Is this from experience? I'm not satisfied with my current therapist, so I'm most likely going to switch over to a different one.
conversely, you could also add: I see value in therapy from personal experience. I am concerned about my friend and don't want him to be taken advantage of. I am concerned my friend won't get any better if he doesn't start taking control over his own life. as jabba suggested, there are bad and good therapists. there are also good therapists for certain people but not necessarily for others; it's a profession very much built upon the relationship between the therapist and the patient, more so than, say, your local GP. i don't see anything wrong in asking these questions to us, but ultimately, beezel, it isn't any of your business in terms of your relationship with your friend. if your friend continues to see his therapist, he obviously sees some value in it, even if this doesn't appear to an outsider as translating into any tangible difference. he may well be improving emotionally and internally. everyone is different and it's far too complicated a process to just pigeon hole. all you can do is support him and be a friend.
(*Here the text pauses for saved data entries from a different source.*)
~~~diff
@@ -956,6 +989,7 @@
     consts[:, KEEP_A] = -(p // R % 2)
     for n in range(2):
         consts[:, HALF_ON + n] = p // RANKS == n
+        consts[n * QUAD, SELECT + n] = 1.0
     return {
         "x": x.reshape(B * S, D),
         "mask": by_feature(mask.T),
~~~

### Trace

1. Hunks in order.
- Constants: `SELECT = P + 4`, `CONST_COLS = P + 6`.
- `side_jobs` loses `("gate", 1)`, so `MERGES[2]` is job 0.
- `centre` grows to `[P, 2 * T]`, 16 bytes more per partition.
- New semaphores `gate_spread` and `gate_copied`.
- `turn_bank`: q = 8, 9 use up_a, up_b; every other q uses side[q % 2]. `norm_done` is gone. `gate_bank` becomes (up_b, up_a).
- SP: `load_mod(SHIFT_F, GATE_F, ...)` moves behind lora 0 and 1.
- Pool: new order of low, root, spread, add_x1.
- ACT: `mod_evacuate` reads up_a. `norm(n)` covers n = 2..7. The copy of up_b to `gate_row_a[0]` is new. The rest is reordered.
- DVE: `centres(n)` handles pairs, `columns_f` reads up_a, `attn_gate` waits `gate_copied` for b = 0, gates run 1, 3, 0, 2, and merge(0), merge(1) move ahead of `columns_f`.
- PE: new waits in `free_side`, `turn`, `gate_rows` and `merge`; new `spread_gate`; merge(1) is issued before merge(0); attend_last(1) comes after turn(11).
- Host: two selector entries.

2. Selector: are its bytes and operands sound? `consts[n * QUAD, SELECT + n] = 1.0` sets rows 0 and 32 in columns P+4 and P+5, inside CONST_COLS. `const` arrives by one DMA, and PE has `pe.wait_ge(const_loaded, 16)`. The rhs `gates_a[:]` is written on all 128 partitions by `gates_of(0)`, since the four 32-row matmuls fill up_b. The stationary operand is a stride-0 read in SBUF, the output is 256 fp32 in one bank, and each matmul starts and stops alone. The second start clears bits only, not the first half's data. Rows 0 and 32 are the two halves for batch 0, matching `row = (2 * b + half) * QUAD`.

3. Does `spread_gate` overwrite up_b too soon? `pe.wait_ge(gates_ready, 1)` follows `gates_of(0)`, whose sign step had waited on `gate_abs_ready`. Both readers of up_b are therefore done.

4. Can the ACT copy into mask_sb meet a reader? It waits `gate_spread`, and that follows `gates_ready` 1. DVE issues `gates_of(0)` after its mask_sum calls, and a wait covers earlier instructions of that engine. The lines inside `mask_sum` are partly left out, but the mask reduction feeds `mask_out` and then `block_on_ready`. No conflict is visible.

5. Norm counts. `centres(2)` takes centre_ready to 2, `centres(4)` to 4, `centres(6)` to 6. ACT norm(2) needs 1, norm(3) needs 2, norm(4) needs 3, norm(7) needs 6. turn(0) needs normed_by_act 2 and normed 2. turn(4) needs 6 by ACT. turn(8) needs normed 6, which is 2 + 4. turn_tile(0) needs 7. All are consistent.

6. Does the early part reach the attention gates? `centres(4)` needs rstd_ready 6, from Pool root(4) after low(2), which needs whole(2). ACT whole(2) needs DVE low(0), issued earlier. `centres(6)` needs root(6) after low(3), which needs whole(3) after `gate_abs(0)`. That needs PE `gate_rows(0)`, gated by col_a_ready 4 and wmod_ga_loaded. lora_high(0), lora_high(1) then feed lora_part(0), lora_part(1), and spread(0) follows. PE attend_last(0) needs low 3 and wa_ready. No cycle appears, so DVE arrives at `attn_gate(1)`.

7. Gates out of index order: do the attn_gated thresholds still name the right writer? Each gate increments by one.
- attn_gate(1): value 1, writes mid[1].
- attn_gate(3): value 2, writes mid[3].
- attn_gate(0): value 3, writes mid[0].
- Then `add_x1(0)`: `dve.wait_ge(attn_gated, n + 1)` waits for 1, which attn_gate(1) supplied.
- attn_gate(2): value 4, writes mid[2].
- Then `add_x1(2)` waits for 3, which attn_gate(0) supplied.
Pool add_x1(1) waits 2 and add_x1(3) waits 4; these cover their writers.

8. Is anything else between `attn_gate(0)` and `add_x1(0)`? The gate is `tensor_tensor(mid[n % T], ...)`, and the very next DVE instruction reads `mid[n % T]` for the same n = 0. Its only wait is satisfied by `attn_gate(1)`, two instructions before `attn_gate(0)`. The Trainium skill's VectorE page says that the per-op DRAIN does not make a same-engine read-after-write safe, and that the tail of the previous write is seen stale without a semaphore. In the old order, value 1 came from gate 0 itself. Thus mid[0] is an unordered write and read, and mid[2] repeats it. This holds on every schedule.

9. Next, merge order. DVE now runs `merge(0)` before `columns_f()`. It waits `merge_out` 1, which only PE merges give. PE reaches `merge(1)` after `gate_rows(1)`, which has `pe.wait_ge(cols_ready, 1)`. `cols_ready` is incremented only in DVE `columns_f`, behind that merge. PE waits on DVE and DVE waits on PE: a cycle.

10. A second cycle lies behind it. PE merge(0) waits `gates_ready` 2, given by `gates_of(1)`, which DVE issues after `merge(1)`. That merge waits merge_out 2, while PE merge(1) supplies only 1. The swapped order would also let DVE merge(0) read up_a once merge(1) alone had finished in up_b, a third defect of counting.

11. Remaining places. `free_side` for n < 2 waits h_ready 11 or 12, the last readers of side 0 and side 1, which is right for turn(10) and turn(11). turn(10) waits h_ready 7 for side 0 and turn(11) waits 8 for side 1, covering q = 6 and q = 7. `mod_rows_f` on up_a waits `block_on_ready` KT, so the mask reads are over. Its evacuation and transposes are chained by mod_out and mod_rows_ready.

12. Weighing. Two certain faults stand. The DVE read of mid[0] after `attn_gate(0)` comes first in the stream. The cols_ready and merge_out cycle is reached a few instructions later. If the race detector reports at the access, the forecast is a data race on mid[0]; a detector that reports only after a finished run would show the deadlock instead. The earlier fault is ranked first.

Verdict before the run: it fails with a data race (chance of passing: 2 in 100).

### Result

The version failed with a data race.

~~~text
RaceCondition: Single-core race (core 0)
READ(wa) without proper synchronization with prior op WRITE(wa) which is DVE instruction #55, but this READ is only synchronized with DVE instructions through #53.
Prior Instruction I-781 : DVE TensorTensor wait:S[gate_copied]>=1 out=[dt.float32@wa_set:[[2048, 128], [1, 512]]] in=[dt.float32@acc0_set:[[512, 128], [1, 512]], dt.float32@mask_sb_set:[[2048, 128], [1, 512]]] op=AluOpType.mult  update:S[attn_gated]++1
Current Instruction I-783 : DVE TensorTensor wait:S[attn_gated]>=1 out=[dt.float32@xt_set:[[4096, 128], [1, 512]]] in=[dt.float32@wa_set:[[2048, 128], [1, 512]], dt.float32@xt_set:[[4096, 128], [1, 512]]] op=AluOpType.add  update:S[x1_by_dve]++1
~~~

No epic you see beezel made this thread we have to take everything the worst possible way to put him down.
More often than not you have to shop around and try different people out. This is not unusual at all. Don't be discouraged - if you're not satisfied with your current therapist, definately keep looking. You'll eventually find someone you're comfortable with and confident in.
It's like any other relationship, some people you just don't click with, and others you click with on a deep level. It's a bit different, in that it's also a professional relationship, but there does have to be a foundation of trust and comfort.
I've had/seen probably 25+ different therapists....I can only think of one single one that helped. You really have to shop around, and be prepared for some horrifyingly rude/mean/ignorant ones.
The one I'm with currently is just incredibly awkward, but it's good to know that others have had to shop around frequently.
More power to people who are helped by therapy, I guess, but every person I tried frustrated the **** out of me and didn't seem any more able to help me with my problems than a random fairly intelligent, well-informed person. That is, not much. And yeah, at least a couple of them were nuts. I didn't rack up 25 before I gave up, though. I think the mental and emotional exhaustion would've killed me. If only Mads Mikkelsen's Hannibal Lecter were real.